Work required: Look below for the line that has "TB, D], F32, part1)". Set down the lines from there through the line that has "[P, 6], F32, part1)", exactly as written.

Extracted data entries:
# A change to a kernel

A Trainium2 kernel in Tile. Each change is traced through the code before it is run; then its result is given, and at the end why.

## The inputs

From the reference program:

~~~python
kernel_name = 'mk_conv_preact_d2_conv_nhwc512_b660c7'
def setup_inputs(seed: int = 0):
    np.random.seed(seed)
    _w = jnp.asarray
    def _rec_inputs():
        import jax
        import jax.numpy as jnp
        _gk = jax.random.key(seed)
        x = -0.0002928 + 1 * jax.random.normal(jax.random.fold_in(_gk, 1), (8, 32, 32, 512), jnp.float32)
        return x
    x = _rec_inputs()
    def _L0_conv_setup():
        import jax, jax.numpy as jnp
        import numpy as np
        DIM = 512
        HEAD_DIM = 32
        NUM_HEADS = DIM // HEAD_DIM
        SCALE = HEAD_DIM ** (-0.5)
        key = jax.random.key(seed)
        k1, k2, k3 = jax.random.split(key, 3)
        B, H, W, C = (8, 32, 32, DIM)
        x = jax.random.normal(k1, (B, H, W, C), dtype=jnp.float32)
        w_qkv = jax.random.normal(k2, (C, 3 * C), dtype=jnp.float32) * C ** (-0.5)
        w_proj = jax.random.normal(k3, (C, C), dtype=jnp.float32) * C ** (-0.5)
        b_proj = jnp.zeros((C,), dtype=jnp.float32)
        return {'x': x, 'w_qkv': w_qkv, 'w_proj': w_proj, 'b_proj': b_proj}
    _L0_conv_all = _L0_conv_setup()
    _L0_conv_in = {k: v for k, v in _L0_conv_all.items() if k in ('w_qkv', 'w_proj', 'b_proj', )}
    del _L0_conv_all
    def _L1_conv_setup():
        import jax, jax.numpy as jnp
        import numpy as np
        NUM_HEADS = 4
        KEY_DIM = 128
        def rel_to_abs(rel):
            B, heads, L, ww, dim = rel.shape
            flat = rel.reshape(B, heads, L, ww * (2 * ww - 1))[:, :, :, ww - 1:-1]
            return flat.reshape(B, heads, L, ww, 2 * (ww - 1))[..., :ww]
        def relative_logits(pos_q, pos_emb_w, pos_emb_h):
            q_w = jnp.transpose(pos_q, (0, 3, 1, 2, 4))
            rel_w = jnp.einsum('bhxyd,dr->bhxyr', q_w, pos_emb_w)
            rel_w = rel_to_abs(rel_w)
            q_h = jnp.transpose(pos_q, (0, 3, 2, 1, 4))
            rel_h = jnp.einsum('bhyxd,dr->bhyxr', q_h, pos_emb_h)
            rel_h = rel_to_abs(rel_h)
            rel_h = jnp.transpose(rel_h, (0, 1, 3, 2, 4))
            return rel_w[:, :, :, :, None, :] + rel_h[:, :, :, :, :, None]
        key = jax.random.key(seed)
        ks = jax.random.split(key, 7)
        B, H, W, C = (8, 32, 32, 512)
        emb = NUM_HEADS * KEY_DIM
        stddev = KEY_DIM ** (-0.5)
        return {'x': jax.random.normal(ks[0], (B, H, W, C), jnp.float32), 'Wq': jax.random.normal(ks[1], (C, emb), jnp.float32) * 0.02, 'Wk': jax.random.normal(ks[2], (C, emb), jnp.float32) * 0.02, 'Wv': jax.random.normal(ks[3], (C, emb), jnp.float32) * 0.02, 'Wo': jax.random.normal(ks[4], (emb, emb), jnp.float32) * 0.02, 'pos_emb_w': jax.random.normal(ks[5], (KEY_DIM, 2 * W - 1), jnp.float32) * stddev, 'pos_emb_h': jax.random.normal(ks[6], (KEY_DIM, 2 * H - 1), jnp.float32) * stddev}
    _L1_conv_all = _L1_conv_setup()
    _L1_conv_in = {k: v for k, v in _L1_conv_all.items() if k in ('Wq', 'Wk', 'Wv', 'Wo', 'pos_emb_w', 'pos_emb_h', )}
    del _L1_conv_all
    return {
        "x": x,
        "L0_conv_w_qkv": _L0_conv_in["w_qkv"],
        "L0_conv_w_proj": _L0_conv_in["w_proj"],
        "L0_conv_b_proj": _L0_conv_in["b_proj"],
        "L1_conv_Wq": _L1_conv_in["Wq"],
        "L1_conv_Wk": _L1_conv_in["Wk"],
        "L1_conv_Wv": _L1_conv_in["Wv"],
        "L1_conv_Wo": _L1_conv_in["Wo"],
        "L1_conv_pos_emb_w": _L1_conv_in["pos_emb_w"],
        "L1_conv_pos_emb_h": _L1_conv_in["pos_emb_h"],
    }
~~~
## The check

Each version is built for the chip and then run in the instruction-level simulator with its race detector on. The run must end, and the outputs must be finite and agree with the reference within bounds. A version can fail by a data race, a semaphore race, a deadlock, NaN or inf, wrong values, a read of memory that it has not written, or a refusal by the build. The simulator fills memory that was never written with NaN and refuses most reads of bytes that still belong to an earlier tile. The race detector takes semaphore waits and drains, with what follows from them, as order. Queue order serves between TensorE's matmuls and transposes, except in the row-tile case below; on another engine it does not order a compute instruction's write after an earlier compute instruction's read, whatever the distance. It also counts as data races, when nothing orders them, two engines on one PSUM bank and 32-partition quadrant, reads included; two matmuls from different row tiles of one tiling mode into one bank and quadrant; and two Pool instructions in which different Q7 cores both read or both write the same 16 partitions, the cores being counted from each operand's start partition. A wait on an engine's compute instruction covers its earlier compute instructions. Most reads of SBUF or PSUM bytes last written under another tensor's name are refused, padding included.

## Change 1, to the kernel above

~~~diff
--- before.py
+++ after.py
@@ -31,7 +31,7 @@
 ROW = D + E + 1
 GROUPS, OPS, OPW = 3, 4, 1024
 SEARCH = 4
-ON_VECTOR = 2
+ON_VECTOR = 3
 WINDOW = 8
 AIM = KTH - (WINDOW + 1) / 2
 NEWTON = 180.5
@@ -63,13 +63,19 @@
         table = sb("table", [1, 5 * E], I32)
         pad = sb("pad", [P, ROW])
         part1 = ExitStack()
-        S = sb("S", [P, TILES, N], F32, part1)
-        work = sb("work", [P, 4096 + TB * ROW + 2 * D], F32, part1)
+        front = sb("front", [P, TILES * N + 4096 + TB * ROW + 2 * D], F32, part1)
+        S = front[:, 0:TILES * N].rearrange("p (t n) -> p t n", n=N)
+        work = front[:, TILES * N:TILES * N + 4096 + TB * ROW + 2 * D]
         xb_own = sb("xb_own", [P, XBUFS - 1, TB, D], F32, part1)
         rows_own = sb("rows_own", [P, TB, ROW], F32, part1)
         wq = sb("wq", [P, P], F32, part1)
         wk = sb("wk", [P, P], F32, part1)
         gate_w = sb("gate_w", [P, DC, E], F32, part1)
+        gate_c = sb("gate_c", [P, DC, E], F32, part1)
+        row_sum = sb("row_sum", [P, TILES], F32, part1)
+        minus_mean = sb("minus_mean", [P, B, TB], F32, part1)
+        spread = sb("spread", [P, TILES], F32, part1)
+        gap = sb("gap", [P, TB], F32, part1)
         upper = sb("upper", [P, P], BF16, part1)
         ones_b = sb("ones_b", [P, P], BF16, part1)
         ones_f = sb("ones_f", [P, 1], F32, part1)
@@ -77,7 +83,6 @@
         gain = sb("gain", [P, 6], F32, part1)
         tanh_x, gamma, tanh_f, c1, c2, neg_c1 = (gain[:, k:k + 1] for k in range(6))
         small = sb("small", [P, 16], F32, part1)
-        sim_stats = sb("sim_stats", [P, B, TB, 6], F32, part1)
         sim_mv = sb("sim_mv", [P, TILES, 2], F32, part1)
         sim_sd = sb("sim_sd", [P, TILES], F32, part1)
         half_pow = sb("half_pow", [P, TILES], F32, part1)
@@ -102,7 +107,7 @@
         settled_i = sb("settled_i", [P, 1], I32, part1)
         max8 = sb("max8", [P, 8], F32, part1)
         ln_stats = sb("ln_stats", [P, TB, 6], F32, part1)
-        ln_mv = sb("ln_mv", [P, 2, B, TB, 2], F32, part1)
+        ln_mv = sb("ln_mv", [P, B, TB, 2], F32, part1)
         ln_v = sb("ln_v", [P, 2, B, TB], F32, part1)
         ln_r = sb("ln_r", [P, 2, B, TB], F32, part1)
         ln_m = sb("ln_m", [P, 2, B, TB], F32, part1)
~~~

Answer to this exercise:
         xb_own = sb("xb_own", [P, XBUFS - 1, TB, D], F32, part1)
         rows_own = sb("rows_own", [P, TB, ROW], F32, part1)
         wq = sb("wq", [P, P], F32, part1)
         wk = sb("wk", [P, P], F32, part1)
         gate_w = sb("gate_w", [P, DC, E], F32, part1)
+        gate_c = sb("gate_c", [P, DC, E], F32, part1)
+        row_sum = sb("row_sum", [P, TILES], F32, part1)
+        minus_mean = sb("minus_mean", [P, B, TB], F32, part1)
+        spread = sb("spread", [P, TILES], F32, part1)
+        gap = sb("gap", [P, TB], F32, part1)
         upper = sb("upper", [P, P], BF16, part1)
         ones_b = sb("ones_b", [P, P], BF16, part1)
         ones_f = sb("ones_f", [P, 1], F32, part1)
@@ -77,7 +83,6 @@
         gain = sb("gain", [P, 6], F32, part1)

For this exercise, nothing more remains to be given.